### Work order
Look below for the lines from the one with "import zlib" to the one with "drawn = base", and copy exactly those lines, both ends included.
------------------------
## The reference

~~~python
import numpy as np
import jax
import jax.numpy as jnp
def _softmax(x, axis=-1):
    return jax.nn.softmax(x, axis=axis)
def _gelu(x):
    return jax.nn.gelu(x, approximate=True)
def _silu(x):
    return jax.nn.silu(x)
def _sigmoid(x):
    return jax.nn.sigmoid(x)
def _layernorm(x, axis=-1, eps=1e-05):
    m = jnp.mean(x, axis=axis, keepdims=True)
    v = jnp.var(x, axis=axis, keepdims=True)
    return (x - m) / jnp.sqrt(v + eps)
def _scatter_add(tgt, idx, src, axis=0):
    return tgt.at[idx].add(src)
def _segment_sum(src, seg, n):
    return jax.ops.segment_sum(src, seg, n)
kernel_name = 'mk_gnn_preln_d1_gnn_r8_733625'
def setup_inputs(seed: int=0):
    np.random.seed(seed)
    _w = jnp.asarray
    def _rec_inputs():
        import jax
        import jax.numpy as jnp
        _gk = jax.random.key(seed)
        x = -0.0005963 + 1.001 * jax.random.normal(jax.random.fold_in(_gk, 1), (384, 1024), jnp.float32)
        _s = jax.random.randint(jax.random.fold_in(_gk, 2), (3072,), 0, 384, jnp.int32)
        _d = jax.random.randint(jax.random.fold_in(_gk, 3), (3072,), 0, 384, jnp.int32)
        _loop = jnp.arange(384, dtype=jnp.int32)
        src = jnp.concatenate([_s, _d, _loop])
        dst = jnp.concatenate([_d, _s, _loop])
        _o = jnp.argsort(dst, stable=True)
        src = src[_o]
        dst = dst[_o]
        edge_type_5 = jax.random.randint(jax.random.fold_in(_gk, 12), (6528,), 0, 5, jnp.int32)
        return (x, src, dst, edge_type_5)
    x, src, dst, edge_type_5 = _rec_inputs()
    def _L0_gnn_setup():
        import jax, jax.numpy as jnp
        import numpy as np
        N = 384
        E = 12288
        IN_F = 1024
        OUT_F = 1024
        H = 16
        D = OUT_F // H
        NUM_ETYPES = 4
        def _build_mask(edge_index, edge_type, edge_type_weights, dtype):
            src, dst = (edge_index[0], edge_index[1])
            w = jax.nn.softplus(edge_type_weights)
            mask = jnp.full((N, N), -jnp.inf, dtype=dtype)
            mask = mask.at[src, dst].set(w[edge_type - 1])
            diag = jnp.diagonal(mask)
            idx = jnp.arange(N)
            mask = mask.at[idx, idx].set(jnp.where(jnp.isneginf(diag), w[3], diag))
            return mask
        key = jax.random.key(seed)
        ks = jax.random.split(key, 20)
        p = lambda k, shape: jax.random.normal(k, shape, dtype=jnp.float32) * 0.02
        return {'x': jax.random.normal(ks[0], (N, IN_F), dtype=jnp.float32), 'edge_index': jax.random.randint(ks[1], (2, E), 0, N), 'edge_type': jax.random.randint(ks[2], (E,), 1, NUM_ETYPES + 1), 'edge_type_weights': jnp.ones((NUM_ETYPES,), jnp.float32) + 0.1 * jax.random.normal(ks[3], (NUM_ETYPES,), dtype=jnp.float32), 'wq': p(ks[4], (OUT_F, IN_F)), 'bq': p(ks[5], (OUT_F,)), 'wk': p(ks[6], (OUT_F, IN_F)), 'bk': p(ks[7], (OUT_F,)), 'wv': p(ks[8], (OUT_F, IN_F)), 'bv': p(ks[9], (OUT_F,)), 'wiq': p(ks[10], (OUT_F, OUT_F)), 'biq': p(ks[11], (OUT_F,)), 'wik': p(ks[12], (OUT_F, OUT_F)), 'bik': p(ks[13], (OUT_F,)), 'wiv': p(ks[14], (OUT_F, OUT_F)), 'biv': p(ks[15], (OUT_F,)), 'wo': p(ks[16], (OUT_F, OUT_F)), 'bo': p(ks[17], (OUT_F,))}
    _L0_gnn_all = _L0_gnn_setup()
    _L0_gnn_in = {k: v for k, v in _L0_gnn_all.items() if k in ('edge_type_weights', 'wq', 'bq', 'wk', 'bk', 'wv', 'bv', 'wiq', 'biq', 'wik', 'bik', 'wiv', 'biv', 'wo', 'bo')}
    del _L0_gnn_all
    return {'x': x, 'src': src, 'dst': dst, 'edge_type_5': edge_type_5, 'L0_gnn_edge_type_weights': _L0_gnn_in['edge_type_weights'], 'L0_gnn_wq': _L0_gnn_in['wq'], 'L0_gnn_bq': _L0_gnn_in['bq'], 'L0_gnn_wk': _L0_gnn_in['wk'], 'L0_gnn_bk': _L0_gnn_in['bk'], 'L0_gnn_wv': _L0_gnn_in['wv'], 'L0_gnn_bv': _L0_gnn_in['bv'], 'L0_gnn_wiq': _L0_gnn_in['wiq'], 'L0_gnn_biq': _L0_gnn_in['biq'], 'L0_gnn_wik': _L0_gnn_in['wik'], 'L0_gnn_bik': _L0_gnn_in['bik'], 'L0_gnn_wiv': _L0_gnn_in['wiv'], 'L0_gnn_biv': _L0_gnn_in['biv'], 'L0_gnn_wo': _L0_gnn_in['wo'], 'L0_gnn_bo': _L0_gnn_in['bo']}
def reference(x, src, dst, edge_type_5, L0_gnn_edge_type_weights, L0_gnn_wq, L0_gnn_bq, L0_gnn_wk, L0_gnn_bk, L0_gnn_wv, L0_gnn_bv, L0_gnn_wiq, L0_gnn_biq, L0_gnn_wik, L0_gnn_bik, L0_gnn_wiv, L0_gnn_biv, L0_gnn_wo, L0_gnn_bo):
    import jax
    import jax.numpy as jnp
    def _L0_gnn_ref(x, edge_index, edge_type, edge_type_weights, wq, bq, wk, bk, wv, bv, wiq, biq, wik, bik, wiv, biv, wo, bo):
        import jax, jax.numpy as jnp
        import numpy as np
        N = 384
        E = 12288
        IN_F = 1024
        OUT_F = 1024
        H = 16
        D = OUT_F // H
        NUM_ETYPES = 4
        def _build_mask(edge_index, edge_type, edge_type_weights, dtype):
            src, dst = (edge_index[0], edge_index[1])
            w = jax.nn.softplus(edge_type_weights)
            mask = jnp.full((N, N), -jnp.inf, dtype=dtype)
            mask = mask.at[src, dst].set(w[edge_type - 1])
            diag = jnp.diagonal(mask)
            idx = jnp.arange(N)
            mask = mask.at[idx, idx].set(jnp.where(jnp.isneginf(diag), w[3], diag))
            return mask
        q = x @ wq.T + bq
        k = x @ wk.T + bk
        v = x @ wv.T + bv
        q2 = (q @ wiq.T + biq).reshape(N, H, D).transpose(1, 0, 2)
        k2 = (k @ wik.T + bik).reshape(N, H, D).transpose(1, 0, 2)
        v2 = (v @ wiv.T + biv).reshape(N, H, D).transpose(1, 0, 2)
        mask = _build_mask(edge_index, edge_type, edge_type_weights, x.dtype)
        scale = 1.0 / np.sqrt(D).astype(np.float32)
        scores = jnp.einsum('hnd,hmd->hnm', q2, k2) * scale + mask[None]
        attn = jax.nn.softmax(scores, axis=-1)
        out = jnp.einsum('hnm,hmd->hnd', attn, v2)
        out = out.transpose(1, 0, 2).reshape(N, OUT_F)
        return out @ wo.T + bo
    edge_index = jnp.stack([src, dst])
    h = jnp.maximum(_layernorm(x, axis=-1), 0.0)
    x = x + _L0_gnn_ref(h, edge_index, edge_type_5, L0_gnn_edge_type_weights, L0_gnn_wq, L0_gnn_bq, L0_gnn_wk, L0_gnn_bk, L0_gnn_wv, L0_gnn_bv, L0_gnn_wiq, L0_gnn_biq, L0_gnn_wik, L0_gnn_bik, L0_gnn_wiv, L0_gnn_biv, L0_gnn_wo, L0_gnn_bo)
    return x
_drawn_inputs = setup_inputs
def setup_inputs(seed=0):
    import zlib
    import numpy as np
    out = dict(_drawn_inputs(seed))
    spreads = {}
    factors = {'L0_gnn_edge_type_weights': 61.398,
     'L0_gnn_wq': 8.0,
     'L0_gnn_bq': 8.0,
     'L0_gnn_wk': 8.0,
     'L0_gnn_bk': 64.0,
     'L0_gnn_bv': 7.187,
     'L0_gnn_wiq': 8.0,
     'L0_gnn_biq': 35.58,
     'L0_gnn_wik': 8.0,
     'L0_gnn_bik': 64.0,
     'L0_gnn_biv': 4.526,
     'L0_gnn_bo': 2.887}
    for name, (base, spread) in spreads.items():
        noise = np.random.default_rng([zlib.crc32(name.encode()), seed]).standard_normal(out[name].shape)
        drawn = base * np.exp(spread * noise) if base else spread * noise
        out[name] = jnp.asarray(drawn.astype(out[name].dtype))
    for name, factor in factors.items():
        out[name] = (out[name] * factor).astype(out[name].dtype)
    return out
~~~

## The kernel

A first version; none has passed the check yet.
------------------------
### Expected answer
    import zlib
    import numpy as np
    out = dict(_drawn_inputs(seed))
    spreads = {}
    factors = {'L0_gnn_edge_type_weights': 61.398,
     'L0_gnn_wq': 8.0,
     'L0_gnn_bq': 8.0,
     'L0_gnn_wk': 8.0,
     'L0_gnn_bk': 64.0,
     'L0_gnn_bv': 7.187,
     'L0_gnn_wiq': 8.0,
     'L0_gnn_biq': 35.58,
     'L0_gnn_wik': 8.0,
     'L0_gnn_bik': 64.0,
     'L0_gnn_biv': 4.526,
     'L0_gnn_bo': 2.887}
    for name, (base, spread) in spreads.items():
        noise = np.random.default_rng([zlib.crc32(name.encode()), seed]).standard_normal(out[name].shape)
        drawn = base * np.exp(spread * noise) if base else spread * noise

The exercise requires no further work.